Task statement =>
How many lines in the data below include the word "same"? Respond with the number, nothing more.

Source information =>
Segment Open
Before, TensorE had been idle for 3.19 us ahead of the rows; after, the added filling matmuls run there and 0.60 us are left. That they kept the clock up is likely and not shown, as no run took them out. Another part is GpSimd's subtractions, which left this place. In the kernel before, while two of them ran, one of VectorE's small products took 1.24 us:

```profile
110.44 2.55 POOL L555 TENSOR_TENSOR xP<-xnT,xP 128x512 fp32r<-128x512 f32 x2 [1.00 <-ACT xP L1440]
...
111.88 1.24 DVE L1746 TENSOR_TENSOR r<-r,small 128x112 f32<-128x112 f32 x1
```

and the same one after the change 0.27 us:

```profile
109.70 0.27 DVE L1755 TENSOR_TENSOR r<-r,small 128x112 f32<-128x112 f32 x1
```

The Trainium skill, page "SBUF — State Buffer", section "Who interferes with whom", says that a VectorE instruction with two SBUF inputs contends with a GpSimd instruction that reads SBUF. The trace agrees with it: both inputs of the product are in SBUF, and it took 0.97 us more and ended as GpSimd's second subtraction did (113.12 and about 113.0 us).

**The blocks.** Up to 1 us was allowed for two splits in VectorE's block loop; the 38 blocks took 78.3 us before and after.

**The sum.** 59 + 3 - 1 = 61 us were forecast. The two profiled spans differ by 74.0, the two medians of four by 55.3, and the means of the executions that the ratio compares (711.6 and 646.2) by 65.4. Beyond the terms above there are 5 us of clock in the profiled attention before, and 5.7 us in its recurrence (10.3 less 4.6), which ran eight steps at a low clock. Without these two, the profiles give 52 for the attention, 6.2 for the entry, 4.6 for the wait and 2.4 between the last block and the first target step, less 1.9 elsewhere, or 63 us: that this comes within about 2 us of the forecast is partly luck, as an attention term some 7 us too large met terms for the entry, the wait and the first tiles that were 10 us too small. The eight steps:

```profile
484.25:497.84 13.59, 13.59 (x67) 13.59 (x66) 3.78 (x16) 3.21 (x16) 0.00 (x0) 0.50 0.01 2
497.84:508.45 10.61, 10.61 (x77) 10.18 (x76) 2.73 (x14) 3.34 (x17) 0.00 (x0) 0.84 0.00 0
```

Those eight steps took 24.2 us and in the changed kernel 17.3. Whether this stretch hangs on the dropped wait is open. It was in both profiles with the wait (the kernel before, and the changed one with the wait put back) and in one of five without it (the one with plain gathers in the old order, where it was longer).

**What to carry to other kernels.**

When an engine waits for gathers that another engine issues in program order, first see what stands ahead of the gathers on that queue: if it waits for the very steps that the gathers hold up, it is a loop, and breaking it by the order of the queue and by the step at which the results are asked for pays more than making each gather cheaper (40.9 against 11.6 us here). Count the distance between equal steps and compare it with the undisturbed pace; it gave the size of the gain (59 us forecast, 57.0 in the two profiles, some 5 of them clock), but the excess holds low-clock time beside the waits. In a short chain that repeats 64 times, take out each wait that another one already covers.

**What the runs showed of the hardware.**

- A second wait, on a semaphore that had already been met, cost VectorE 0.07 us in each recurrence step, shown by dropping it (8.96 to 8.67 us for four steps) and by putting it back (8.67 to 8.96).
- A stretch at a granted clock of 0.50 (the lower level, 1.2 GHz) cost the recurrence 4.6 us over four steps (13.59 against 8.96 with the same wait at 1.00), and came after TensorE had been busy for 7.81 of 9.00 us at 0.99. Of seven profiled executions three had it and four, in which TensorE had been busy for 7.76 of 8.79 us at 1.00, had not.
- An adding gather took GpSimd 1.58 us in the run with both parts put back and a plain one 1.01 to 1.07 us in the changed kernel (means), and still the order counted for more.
Segment Closed
Task output =>
2